Bioxcel Therapeutics, a company that uses AI to identify for repurposing drugs that were shelved in phase 2 or 3 trials, or even after approval, is considering LLMs to pick out potential winners from the different databases. But LLMs will only prove valuable, says Frank Yocca, a neuroscientist and the company’s CSO, if they fit into Bioxcel’s suite of AI tools. “Right now it’s not very accurate in terms of what you get back,” he cautions. “But we’re in the beginning stages of this.”
One way to ensure results are accurate and avoid AI hallucinations is what Neil calls ‘evidence surfacing’. When an LLM produces what it purports to be a fact, his company has added an algorithm to provide citations and references to back that up. Their system uses semantic search — a way of assessing the meaning of words — to extract sentences from papers and biology texts that support an assertion. The system selects a few relevant sentences from the millions of documents at its disposal and presents them to a human expert, who can then look at this small subset of data to judge whether the purported fact seems true.

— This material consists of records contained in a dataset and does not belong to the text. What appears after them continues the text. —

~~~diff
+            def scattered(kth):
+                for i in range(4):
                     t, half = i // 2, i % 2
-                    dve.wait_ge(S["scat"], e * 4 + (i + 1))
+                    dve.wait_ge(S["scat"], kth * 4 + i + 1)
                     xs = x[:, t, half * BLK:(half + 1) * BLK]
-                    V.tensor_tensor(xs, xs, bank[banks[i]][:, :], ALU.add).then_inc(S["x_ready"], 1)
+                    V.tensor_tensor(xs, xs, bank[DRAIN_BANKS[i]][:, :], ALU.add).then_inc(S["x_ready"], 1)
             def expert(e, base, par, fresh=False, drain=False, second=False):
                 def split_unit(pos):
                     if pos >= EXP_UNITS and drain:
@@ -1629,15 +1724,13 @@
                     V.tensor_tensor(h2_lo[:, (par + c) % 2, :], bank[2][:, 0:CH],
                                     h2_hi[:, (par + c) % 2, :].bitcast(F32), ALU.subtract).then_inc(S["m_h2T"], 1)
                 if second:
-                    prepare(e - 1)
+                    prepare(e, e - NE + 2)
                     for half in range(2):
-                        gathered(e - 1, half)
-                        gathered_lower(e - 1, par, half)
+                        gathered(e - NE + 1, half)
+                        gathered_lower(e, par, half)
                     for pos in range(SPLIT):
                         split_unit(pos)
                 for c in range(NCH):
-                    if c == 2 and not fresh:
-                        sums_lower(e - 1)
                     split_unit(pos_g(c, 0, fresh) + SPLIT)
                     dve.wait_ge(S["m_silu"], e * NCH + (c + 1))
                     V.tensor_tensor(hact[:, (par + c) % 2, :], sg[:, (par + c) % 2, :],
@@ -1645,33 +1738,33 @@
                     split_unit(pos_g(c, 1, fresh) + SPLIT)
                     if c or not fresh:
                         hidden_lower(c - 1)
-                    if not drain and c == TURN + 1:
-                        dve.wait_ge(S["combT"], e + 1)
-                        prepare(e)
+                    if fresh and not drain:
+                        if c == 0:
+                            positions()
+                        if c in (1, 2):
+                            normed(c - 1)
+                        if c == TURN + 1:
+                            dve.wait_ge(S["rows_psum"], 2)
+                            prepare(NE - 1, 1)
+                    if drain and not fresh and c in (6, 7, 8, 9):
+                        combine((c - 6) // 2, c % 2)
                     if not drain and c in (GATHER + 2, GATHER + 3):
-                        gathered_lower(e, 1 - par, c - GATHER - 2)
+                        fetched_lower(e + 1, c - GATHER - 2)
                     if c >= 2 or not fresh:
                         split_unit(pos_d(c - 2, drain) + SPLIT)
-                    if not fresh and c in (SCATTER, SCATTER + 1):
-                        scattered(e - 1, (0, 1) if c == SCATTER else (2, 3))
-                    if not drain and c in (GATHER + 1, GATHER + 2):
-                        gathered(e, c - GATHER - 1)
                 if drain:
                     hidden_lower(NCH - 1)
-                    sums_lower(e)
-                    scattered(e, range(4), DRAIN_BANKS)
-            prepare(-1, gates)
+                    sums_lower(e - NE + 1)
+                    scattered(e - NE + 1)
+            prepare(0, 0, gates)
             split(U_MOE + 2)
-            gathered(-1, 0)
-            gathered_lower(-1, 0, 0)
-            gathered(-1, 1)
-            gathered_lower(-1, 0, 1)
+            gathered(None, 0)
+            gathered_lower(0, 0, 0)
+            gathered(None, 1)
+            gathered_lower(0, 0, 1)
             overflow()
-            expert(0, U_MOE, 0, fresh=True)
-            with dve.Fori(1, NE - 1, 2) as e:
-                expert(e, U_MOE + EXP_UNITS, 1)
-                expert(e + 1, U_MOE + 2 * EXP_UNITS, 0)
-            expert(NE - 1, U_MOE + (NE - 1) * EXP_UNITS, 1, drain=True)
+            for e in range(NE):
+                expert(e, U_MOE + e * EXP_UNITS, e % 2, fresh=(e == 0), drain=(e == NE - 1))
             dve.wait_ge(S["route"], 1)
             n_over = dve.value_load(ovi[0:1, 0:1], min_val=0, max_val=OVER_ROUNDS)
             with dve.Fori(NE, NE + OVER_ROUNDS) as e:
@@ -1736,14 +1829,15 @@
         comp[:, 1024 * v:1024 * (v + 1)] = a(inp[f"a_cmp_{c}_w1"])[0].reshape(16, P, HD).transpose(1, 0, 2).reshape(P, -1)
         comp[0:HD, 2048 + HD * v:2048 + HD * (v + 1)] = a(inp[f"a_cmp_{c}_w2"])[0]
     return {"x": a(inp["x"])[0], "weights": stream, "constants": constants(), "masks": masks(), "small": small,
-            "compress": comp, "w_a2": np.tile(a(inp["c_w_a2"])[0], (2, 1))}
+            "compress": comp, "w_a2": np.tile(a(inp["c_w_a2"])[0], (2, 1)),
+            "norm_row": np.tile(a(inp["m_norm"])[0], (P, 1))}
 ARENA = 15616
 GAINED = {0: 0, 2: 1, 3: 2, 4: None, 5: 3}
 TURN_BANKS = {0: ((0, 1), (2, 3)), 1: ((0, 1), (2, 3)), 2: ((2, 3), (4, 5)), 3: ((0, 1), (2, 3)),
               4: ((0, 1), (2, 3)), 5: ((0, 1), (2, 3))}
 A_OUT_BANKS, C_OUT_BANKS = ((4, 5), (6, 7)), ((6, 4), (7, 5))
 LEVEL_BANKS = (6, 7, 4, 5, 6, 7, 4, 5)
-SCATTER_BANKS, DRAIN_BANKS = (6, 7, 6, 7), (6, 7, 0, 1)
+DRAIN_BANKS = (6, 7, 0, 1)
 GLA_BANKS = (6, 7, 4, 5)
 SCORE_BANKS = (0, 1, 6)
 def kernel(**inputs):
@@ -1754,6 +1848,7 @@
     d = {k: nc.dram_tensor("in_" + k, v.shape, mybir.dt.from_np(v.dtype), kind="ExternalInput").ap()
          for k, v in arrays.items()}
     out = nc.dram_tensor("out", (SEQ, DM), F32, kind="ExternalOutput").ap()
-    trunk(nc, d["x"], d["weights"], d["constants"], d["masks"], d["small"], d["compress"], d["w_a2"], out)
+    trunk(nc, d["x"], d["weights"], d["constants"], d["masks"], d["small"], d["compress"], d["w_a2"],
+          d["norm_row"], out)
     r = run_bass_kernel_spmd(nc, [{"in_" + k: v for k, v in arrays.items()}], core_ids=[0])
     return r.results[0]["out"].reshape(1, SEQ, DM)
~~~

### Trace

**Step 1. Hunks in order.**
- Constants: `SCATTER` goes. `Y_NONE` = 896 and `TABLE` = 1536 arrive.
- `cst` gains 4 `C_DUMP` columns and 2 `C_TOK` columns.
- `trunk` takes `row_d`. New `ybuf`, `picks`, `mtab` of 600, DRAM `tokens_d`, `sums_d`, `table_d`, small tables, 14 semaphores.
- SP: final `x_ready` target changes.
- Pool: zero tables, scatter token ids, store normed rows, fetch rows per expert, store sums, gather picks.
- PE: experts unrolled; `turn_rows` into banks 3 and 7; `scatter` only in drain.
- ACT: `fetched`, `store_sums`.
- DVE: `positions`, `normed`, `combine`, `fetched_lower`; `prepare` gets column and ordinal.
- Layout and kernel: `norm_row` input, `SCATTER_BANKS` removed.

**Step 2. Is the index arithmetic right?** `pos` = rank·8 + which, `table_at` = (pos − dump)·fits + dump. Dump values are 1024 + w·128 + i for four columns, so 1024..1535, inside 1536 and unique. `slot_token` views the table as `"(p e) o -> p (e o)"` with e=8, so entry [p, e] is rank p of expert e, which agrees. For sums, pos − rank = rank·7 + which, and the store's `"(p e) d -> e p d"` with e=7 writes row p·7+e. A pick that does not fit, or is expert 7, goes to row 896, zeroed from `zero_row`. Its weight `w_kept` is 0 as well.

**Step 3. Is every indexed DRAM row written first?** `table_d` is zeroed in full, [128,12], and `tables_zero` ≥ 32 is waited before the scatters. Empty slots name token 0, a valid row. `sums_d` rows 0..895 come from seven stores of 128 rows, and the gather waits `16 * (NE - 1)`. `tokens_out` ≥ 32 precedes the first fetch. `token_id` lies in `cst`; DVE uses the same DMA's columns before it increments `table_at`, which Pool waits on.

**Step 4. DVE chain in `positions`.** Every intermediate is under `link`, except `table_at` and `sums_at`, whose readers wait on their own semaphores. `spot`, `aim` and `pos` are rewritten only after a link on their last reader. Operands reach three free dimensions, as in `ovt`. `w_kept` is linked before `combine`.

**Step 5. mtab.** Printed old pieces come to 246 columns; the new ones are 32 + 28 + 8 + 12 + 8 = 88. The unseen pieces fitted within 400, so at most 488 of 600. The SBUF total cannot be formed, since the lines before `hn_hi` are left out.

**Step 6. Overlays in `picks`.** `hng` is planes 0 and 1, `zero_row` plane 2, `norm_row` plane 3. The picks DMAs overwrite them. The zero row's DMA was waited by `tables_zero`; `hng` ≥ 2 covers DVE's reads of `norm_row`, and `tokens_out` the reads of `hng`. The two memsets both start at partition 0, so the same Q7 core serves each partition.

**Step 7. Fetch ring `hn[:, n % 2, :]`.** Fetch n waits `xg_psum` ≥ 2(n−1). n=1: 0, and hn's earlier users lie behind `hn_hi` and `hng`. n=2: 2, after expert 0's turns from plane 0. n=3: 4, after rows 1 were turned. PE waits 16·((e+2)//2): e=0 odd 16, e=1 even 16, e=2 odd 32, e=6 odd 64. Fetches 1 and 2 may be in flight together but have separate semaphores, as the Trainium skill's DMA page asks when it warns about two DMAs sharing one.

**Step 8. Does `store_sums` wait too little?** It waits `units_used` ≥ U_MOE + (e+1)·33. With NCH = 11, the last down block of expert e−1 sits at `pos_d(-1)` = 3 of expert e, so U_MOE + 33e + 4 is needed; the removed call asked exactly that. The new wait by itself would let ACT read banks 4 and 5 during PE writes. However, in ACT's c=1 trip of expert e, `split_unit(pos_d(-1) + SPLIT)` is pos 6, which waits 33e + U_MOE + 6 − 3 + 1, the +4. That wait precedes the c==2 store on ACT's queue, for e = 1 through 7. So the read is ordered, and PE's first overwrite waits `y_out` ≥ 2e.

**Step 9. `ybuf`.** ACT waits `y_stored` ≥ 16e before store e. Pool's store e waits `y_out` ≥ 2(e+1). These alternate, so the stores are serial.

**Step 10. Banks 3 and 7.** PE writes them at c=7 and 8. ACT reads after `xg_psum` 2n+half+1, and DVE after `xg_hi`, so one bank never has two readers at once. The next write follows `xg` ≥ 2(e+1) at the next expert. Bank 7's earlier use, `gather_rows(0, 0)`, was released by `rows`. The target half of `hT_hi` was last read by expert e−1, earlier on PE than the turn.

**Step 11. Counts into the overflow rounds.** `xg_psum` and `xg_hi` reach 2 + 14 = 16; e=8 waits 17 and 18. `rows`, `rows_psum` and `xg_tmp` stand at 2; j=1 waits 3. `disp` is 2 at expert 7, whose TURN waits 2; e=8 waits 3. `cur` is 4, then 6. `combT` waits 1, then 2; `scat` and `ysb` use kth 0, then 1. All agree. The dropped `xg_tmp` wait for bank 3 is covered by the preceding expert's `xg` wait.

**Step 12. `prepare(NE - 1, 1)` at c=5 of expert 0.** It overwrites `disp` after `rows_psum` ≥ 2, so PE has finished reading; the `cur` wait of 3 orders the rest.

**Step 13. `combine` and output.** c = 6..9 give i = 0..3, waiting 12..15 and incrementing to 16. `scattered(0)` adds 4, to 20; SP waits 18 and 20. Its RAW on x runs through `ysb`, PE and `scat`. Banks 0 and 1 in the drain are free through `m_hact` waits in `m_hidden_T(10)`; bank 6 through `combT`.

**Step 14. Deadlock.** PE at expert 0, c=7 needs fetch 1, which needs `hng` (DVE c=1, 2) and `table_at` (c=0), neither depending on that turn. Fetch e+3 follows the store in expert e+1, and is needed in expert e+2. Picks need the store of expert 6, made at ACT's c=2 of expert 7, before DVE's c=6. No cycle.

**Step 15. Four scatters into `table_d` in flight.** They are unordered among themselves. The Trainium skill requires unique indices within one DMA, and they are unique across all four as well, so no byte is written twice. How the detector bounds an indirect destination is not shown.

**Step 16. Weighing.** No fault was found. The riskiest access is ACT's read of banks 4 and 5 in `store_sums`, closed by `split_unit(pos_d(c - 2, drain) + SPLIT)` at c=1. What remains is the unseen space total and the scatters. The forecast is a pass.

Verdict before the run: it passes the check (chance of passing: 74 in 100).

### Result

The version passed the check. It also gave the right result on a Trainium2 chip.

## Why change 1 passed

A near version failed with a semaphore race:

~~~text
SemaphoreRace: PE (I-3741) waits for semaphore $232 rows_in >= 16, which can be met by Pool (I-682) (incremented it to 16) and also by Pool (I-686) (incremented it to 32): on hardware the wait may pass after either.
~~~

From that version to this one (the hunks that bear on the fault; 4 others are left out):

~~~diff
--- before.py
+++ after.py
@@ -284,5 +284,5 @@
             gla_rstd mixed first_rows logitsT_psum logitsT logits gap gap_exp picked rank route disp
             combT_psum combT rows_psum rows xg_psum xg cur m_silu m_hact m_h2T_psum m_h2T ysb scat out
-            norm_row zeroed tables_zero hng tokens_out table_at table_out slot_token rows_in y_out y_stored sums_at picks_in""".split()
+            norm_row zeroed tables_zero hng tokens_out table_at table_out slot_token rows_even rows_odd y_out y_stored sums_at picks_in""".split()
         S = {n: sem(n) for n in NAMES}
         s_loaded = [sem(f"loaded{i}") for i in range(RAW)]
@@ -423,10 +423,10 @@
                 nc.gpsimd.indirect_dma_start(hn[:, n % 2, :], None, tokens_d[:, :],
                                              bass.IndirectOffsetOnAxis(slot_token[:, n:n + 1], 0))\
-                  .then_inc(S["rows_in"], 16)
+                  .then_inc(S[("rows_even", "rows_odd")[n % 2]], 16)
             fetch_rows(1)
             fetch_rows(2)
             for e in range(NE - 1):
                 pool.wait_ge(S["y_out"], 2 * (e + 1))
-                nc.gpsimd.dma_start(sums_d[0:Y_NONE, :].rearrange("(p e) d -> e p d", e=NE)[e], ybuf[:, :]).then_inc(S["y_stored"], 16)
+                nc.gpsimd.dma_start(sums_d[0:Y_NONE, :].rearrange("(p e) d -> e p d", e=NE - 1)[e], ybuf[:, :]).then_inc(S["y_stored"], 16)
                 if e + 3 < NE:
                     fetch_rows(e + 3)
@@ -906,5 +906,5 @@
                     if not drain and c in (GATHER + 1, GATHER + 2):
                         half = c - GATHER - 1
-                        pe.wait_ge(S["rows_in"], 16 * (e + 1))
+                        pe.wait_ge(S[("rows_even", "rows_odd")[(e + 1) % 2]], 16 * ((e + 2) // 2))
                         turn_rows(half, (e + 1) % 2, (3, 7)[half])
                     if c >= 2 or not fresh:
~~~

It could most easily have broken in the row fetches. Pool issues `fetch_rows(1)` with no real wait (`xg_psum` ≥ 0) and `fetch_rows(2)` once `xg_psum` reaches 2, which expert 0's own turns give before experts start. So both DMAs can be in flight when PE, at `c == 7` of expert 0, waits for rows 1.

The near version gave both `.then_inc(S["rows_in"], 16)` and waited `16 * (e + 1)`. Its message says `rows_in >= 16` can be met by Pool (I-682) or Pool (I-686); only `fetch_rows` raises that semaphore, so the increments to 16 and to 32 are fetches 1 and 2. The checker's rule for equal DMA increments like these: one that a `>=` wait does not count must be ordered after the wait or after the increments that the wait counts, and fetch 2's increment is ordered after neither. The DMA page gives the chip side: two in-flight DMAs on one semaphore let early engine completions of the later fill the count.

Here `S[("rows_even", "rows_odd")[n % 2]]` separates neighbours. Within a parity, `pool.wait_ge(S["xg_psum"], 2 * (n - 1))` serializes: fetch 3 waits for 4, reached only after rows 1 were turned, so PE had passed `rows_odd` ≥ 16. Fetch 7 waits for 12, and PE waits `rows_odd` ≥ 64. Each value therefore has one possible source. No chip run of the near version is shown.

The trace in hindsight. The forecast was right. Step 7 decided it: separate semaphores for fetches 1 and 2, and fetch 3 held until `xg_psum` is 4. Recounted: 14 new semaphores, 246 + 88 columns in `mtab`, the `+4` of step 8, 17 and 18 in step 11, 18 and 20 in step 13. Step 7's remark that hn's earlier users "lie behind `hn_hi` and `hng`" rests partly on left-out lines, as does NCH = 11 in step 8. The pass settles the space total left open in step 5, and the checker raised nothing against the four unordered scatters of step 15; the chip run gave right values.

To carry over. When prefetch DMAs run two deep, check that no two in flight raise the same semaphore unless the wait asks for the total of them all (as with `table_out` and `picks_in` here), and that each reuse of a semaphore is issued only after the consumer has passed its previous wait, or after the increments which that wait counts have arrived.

Yocca says people can be seduced by the latest technology and lose sight of whether it really helps them achieve their goals. “You can get sort of consumed by just getting the machine to do what you wanted to do and not necessarily give you a functional answer,” he says. “We try to avoid that.”
Not everyone is hopping aboard the ChatGPT bandwagon. “Basically we already have all the tools to generate what we want and we are already exploring a lot of information, and we are not trying to expand more for now,” says Joao Magalhaes, head of immunology research at Enterome in Paris. For one thing, he worries that providing patient information to train the LLM might compromise privacy.
He’s not averse to adopting new AI techniques, though. For instance, the company uses AlphaFold, an AI system developed by DeepMind that looks at amino acid sequences and uses those to predict the three-dimensional structure of a protein, including many that had previously been unknown. “It was a huge improvement for us,” Magalhaes says. He will be keeping an eye on ChatGPT, and if it looks like it might be useful, the company will consider adopting it.
Beam points out that other types of generative AI, such as diffusion models that can create images out of random noise, have already made their way into biology. Because those models can create new images of protein structures, they “are arguably a more direct line to drug discovery and drug development,” Beam says.
If nothing else, he says, the rise of ChatGPT has created widespread awareness of the potential of generative AI and encouraged biotechs to take a closer look. “What ChatGPT has made everyone realize is the power of generative models,” Beam says.